▶ RECORDS SUPPLIED
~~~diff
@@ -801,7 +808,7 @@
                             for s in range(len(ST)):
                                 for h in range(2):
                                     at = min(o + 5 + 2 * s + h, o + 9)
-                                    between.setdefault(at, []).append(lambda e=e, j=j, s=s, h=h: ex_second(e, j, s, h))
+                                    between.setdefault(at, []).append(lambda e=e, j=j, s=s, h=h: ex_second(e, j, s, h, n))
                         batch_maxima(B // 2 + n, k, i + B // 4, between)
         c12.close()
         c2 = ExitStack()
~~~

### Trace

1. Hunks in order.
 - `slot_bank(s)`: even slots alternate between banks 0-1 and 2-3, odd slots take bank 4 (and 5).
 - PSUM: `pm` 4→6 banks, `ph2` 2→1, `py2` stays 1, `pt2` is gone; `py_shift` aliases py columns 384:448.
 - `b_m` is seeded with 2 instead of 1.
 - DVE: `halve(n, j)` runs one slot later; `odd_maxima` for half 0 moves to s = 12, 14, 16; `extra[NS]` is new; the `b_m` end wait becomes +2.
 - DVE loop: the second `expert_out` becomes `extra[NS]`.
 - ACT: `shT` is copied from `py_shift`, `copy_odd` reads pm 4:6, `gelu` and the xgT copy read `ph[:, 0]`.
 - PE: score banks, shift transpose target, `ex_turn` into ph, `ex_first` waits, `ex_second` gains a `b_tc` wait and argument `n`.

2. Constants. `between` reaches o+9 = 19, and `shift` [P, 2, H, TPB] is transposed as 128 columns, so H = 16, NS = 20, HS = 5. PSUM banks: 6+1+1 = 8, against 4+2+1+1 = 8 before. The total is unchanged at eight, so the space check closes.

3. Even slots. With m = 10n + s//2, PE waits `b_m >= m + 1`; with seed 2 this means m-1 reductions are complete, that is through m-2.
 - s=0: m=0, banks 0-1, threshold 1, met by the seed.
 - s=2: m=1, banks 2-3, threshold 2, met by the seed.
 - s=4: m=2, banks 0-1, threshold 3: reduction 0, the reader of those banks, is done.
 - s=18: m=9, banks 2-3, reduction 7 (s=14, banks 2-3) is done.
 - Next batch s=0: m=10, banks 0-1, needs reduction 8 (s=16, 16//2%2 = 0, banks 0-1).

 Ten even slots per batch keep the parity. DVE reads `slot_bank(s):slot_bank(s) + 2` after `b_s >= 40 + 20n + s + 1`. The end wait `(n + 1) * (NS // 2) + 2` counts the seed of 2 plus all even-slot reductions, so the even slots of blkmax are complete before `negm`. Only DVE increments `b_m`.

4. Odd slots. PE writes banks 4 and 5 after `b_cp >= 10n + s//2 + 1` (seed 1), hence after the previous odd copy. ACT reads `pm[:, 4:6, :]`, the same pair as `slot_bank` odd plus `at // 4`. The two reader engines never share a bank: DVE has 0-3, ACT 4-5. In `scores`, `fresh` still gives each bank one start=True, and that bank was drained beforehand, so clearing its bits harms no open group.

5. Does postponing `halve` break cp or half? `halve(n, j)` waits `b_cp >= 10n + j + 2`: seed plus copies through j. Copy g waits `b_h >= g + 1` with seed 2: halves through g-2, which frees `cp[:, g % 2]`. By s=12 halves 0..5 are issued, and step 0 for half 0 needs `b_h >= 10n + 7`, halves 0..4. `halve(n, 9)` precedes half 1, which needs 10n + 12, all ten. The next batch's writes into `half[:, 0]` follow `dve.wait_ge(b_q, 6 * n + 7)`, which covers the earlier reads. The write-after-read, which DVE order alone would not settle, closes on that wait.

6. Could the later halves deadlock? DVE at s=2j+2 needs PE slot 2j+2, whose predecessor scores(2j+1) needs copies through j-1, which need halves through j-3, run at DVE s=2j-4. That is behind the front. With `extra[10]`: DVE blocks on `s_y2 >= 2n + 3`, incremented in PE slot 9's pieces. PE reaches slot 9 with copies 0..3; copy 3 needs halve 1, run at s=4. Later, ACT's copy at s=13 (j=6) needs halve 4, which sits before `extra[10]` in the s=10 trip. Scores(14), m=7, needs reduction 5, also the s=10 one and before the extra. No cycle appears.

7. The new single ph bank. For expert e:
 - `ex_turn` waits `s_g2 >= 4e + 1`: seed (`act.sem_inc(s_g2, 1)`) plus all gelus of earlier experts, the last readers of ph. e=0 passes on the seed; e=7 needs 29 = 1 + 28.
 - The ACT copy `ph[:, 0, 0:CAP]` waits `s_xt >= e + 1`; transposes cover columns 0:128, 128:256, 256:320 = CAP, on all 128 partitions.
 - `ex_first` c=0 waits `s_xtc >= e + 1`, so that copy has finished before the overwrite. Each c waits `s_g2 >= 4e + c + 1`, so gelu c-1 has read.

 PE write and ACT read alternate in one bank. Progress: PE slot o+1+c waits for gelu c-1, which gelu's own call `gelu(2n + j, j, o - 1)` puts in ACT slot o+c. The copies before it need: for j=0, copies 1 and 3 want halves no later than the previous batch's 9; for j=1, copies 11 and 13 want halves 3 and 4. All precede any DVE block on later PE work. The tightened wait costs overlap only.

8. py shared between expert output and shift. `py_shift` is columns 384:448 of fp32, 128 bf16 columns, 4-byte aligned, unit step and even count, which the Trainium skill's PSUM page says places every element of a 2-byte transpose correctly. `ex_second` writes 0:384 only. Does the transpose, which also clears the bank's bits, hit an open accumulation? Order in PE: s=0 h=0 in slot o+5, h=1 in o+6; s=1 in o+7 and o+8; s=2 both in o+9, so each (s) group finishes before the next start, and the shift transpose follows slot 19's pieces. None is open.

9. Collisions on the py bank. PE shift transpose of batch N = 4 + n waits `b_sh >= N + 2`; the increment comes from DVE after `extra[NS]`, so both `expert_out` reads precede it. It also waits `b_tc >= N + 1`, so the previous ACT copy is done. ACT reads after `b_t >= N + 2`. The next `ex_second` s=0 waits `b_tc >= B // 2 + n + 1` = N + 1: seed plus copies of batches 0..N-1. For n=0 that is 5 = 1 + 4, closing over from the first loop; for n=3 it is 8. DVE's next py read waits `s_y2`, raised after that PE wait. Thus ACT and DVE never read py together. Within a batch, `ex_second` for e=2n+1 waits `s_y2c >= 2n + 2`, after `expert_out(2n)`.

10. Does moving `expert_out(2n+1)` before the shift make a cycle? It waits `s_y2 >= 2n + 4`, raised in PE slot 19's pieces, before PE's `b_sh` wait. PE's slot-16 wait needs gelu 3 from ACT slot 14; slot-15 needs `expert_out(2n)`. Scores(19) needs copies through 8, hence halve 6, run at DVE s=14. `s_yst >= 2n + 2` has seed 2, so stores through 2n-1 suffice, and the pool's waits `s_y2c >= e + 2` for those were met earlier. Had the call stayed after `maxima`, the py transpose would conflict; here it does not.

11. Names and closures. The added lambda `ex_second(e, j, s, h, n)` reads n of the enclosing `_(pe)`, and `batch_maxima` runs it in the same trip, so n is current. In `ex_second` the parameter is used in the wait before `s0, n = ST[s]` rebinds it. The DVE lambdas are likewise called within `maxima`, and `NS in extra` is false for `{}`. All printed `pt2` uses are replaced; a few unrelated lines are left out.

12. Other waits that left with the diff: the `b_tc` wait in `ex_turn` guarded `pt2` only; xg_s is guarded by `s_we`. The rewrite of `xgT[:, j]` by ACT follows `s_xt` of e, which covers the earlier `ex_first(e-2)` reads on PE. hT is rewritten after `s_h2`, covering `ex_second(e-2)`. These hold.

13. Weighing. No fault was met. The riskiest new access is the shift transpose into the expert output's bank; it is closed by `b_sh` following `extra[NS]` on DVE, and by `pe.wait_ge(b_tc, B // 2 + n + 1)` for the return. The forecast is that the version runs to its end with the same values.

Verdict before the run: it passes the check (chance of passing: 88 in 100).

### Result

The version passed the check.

--

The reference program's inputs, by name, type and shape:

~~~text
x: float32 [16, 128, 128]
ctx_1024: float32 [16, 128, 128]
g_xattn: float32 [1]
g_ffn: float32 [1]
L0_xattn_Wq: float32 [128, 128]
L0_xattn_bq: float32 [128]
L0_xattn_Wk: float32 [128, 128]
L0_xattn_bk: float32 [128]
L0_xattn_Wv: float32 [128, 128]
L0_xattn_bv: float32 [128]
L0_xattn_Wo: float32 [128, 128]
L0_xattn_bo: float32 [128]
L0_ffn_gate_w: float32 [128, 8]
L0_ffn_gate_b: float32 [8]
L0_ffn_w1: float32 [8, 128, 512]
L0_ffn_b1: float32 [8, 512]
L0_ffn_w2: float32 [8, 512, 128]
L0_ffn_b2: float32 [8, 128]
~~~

▶ WORK TO BE COMPLETED
Repeat word for word the lines above that run from the line containing "9. Collisions on" through the line containing "10. Does moving", both ends included, and nothing else.

▶ SOLUTION TO THE EXERCISE
9. Collisions on the py bank. PE shift transpose of batch N = 4 + n waits `b_sh >= N + 2`; the increment comes from DVE after `extra[NS]`, so both `expert_out` reads precede it. It also waits `b_tc >= N + 1`, so the previous ACT copy is done. ACT reads after `b_t >= N + 2`. The next `ex_second` s=0 waits `b_tc >= B // 2 + n + 1` = N + 1: seed plus copies of batches 0..N-1. For n=0 that is 5 = 1 + 4, closing over from the first loop; for n=3 it is 8. DVE's next py read waits `s_y2`, raised after that PE wait. Thus ACT and DVE never read py together. Within a batch, `ex_second` for e=2n+1 waits `s_y2c >= 2n + 2`, after `expert_out(2n)`.

10. Does moving `expert_out(2n+1)` before the shift make a cycle? It waits `s_y2 >= 2n + 4`, raised in PE slot 19's pieces, before PE's `b_sh` wait. PE's slot-16 wait needs gelu 3 from ACT slot 14; slot-15 needs `expert_out(2n)`. Scores(19) needs copies through 8, hence halve 6, run at DVE s=14. `s_yst >= 2n + 2` has seed 2, so stores through 2n-1 suffice, and the pool's waits `s_y2c >= e + 2` for those were met earlier. Had the call stayed after `maxima`, the py transpose would conflict; here it does not.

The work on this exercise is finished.